DX 9 deviates, because for GPUs, the "assembly" is the GPU "microcode". The question for DX 9 HLSL and LLSL is whether IHVs can optimize for their closest profile output from the HLSL expressed in the LLSL to their GPU "assembly". If you consider the LLSL the lowest level, I think you're removing optimization opportunities of the subtlety level you're indicating.

It's not clear to me what general-case and intra-hardware optimizations can be exposed by one benchmark. Currently, the prominent hardware performance issues don't seem to fit your example AFAICS: the prominent hardware issues depend on running a different benchmark (i.e., not floating point) and/or limitation of utilization of factors that are already known and can be expressed in the LLSL (register usage, texture ops) by the HLSL.


However, things could possibly be otherwise.

If/when that happens, either: the HLSL and LLSL would have to adapt, the IHV LLSL optimization ability would have to adapt, or we have to discuss a different model.

The closest existing functional parallel to your model is Cg for nVidia hardware in OpenGL using the nVidia extension. What is different is that the party maintaining the "benchmark" is also a competitor in the benchmark, and usage of it would depend on that changing, and also would depend on OpenGL continuing its extension model to continue exposing the optimizations.
This seems to me to say that, for shaders, subtle distinctions like what you propose either don't exist (if LLSL is your "assembly"...since benchmarks already use assembly), or aren't likely to be universally applicable (if GPU microcode is your "assembly"). The optimizations achieved would be extension and GPU specific.
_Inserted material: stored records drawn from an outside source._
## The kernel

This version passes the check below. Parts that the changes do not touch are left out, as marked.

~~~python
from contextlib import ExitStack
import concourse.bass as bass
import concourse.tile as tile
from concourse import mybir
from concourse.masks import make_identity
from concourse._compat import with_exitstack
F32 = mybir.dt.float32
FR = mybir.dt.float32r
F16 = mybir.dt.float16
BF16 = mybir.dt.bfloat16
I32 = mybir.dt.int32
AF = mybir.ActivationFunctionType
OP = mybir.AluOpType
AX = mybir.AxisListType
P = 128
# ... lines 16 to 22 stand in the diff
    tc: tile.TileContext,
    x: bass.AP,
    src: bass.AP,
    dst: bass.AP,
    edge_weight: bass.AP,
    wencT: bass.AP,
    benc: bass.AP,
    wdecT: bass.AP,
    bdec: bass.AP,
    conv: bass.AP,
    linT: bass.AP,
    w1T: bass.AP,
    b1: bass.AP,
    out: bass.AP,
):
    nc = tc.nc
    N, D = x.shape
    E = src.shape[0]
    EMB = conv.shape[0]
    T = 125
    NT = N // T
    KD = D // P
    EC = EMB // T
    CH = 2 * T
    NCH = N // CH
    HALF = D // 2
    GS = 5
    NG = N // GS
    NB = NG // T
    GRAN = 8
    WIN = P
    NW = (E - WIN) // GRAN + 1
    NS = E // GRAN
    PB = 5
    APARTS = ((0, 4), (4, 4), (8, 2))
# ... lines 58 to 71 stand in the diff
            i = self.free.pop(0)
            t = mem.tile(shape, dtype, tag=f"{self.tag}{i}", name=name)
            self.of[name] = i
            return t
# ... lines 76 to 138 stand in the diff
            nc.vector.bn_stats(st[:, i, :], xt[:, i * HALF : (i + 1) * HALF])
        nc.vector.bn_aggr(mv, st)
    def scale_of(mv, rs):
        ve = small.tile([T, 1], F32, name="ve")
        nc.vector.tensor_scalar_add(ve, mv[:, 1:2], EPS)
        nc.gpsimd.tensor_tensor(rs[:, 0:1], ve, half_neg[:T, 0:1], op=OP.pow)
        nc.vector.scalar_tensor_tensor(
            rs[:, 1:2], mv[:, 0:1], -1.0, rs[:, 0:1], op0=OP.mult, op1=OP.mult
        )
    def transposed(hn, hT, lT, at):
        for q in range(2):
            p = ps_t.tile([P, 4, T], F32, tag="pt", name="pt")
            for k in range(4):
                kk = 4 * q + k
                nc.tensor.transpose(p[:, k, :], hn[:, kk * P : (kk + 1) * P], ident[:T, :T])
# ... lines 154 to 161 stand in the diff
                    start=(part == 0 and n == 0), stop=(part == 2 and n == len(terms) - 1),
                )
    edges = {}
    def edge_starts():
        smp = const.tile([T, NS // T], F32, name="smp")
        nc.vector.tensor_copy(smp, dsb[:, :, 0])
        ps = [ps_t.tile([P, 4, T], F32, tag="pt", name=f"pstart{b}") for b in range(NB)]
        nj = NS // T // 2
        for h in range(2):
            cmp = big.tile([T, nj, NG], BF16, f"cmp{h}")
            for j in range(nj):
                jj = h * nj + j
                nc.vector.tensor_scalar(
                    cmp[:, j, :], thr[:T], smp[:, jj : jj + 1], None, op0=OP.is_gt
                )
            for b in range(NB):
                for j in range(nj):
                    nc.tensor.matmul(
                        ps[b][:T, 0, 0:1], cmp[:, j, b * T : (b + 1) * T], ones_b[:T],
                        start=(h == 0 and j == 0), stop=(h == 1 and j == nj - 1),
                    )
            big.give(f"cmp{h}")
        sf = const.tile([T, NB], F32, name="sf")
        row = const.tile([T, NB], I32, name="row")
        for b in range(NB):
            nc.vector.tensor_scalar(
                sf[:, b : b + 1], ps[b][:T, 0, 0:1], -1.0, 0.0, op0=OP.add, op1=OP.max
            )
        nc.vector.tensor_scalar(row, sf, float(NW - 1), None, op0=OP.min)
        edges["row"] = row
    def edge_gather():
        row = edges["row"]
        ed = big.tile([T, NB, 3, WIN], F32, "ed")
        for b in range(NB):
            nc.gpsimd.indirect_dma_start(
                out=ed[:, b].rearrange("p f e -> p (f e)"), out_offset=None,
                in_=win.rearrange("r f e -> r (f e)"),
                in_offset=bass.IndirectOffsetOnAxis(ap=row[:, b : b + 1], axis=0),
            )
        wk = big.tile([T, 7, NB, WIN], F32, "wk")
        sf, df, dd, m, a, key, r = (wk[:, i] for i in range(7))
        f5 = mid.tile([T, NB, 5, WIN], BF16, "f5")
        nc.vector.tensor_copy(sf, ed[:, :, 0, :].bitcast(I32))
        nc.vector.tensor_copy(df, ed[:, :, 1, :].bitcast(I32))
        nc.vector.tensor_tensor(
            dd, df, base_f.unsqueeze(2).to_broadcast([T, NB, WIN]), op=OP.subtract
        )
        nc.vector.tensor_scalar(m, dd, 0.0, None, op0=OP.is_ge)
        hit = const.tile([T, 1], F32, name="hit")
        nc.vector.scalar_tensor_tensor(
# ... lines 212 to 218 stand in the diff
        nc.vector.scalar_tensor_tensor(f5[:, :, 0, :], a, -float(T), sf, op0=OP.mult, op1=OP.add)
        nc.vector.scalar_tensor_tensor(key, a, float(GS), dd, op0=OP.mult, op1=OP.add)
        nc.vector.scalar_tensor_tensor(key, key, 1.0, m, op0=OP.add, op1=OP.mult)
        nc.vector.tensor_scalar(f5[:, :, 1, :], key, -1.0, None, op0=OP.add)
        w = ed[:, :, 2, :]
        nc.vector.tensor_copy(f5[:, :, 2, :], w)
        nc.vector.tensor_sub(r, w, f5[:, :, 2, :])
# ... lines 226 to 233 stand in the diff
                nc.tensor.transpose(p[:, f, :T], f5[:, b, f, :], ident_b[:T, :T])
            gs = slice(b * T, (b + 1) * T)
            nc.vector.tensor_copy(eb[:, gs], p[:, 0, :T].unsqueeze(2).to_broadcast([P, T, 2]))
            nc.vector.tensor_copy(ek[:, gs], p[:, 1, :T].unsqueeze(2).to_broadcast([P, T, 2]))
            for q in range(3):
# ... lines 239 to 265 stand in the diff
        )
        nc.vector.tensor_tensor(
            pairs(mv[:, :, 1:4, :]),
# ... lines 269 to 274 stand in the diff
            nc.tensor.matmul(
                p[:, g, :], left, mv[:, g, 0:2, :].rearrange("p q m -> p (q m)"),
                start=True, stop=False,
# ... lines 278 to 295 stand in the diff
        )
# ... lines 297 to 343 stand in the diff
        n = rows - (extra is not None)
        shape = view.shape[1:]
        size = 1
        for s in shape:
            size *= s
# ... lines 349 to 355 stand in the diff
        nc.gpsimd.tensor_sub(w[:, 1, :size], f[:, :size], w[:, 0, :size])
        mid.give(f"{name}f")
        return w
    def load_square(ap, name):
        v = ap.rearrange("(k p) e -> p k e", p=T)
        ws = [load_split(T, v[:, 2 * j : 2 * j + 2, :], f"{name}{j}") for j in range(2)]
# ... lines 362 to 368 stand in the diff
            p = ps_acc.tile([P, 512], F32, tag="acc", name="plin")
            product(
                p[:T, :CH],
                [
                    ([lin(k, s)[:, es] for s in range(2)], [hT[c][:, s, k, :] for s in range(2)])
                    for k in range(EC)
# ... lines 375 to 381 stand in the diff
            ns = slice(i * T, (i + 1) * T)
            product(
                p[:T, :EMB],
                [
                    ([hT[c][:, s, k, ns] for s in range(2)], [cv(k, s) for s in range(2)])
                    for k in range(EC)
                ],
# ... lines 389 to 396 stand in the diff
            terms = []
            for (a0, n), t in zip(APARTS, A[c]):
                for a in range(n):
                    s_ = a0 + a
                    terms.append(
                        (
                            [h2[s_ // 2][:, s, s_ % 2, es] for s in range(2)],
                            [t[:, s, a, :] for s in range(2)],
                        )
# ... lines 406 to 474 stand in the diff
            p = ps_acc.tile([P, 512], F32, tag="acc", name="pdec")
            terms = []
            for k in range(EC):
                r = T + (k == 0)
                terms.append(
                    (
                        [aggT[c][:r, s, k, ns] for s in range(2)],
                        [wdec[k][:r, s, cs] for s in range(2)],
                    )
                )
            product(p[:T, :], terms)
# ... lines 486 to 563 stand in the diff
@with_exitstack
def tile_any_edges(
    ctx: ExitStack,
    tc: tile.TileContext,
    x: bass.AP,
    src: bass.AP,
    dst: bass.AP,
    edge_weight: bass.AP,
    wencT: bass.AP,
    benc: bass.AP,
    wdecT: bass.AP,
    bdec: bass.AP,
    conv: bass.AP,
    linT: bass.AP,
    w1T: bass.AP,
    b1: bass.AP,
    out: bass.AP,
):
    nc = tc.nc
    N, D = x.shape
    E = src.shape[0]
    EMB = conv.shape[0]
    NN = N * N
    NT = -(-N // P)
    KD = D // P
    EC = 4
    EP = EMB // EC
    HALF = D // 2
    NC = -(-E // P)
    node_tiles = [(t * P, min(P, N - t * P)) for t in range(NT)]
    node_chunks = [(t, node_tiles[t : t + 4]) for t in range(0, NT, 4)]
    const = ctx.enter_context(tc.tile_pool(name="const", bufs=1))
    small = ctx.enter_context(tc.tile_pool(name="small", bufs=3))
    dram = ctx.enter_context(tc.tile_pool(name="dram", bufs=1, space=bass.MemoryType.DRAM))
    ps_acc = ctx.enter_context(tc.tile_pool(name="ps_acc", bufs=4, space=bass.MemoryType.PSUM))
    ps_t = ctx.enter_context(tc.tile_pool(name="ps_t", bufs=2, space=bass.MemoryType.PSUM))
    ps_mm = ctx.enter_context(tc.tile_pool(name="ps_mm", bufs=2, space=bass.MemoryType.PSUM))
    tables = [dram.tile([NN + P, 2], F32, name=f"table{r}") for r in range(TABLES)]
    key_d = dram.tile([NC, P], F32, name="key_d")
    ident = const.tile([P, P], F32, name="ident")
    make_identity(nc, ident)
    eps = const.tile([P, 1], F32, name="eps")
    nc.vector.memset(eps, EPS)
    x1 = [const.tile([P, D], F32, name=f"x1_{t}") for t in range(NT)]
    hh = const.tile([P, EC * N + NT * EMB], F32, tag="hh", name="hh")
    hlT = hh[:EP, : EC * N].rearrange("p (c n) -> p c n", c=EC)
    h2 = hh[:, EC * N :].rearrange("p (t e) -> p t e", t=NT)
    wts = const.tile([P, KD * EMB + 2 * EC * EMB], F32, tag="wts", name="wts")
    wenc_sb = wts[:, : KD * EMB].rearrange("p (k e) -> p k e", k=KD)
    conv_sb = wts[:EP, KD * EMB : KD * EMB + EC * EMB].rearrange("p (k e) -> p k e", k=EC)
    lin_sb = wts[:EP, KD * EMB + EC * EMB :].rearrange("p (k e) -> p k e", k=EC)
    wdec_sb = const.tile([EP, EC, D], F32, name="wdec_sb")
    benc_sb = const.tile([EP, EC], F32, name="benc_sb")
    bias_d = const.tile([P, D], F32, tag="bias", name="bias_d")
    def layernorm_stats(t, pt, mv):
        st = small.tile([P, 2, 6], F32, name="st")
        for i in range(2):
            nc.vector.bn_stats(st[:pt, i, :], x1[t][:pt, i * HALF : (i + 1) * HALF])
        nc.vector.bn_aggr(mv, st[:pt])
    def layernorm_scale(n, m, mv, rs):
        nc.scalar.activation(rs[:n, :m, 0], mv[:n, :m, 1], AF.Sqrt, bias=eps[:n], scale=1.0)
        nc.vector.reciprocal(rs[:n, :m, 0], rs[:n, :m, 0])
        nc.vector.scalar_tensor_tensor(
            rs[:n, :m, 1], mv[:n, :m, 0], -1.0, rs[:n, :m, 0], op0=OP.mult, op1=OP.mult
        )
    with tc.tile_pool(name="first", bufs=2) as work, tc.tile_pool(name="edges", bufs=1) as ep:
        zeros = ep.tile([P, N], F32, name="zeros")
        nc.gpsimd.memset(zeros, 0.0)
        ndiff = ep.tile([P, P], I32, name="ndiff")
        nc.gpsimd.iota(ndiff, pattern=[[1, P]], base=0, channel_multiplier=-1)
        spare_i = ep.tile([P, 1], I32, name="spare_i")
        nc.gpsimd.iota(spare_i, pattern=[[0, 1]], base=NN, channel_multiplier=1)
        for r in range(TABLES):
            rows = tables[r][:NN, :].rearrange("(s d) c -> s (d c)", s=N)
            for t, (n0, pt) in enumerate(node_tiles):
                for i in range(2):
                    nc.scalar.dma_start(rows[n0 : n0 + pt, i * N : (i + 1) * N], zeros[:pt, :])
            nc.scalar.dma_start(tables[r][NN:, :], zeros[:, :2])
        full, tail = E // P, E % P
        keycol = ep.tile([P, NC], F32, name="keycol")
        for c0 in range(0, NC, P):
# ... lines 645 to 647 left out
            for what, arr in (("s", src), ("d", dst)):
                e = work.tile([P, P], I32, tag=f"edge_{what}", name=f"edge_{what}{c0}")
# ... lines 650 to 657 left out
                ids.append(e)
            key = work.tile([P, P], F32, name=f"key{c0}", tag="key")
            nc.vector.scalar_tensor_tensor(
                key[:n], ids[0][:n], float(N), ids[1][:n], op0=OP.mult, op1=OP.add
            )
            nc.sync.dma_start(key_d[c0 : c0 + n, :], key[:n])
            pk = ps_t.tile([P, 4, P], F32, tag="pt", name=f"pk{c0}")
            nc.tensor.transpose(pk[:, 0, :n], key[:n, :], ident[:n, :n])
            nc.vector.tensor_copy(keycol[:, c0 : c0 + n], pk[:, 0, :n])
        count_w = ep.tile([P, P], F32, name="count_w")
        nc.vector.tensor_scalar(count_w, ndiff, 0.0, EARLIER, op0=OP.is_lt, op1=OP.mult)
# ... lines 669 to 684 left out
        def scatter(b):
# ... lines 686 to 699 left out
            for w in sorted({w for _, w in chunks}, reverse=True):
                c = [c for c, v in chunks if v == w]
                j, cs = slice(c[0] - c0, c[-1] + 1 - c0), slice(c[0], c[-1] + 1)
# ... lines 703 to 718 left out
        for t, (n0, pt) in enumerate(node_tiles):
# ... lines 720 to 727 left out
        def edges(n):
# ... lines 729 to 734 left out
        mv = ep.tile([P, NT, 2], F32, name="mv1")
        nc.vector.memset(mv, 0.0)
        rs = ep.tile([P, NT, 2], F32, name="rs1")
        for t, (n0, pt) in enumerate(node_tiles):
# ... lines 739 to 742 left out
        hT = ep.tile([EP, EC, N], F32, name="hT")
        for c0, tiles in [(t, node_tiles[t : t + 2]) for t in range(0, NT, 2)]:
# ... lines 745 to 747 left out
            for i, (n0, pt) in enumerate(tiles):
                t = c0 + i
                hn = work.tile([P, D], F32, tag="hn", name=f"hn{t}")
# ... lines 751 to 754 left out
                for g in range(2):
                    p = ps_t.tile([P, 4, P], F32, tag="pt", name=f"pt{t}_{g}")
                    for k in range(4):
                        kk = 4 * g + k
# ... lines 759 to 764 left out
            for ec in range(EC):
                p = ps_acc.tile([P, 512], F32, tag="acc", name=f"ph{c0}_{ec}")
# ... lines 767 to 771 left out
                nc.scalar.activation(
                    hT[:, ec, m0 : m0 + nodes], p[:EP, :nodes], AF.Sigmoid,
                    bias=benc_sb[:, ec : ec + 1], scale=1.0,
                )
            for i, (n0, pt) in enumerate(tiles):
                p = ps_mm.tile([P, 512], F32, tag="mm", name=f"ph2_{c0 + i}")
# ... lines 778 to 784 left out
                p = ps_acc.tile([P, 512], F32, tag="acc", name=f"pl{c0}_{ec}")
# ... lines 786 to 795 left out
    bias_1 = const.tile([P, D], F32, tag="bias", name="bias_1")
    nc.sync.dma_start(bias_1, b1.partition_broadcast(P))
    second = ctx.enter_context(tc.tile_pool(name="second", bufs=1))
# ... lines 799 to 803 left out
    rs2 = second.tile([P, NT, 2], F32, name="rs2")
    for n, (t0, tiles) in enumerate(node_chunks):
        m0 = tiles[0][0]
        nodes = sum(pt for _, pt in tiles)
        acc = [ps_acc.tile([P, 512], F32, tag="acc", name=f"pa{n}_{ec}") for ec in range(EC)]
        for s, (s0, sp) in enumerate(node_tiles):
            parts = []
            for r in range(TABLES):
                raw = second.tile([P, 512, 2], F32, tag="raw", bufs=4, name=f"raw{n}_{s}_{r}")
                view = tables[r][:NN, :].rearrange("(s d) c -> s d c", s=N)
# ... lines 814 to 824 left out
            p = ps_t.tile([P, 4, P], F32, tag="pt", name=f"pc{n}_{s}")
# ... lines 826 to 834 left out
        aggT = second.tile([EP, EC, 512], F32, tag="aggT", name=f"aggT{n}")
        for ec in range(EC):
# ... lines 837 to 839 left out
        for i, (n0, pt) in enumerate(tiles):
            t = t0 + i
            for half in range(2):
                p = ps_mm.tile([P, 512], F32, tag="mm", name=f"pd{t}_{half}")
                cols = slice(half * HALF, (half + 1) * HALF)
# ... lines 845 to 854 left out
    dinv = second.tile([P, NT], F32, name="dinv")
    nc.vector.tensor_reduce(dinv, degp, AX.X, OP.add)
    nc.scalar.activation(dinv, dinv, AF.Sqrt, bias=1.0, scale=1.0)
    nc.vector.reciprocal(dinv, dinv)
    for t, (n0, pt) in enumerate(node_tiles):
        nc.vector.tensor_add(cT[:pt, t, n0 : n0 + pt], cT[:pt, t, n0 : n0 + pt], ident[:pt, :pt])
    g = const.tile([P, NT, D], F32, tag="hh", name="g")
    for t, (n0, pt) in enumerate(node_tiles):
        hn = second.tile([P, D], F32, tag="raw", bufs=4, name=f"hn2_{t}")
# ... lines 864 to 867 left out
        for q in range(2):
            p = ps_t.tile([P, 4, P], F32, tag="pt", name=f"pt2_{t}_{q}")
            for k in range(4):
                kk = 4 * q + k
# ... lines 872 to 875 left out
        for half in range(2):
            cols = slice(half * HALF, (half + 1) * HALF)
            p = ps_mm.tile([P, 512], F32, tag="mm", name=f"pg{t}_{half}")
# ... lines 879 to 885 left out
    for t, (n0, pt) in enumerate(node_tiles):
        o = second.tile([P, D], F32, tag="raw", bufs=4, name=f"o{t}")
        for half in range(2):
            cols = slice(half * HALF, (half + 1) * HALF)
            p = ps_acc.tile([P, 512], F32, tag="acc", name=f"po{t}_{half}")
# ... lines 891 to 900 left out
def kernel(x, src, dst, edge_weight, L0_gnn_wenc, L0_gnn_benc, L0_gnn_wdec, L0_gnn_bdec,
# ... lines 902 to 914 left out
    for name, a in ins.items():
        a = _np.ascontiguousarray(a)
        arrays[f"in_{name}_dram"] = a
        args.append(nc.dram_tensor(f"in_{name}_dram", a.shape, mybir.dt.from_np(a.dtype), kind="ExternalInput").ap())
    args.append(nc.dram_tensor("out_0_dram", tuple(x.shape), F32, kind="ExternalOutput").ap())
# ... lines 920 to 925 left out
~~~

Assuming you don't necessarily mean LLSL expression as your assembly, the best form of the benchmark you describe, to me, looks like GLslang, which goes from high level -> GPU microcode under IHV control.
The big deviation is that IHVs won't share, and have no reason to share, their optimizations, though it would indeed be informative if they all could agree to your stipulation and learn from each other. But, I think not sharing is unavoidable when trying to fit your parallel for GPUs and shaders, because the type of subtle distinction you describe depends on unique features in hardware. If you stuck to the LLSL usage, IHVs would still have reason to have hidden optimizations in translating the LLSL, and I'm not sure what new universally applicable optimizations would be exposed by your model.

...

Barring a failure to understand something you meant to convey (there should be plenty of opportunities to clarify where I'm going wrong above if that is the case), it seems to me that your example is more applicable to other things, like shadowing techniques, etc., but in that case, a new benchmark would have to be written for each new focus of exposure.

Also, it seems to me that we sort of have that already with conferences, papers on techniques, and source code for demos, etc., with input from general developers and IHVs alike. Your model would be a formalization of this, along with a standard method of comparison, and an avenue of constant growth and adaptation, but not as general as I understood you to mean.

Am I missing something, or misunderstanding?

 

Sorry Doomtrooper, I couldn't help but pull this one back up

Tim Sweeney:

We optimize our games to run on popular hardware because it pleases our customers. We partner with NVidia on their "The Way It's Meant To Be Played" marketing program because it helps achieve our mutual business and marketing goals.

Just trying to give you a hard time.

 

Define popular, most sold or most gabbed about?

 

Is it hard to reverse compile a driver and look for shader subsititution code triggered by a popular benchmark name or a specific commonly used demo name in the symbol table to detect driver optimisations?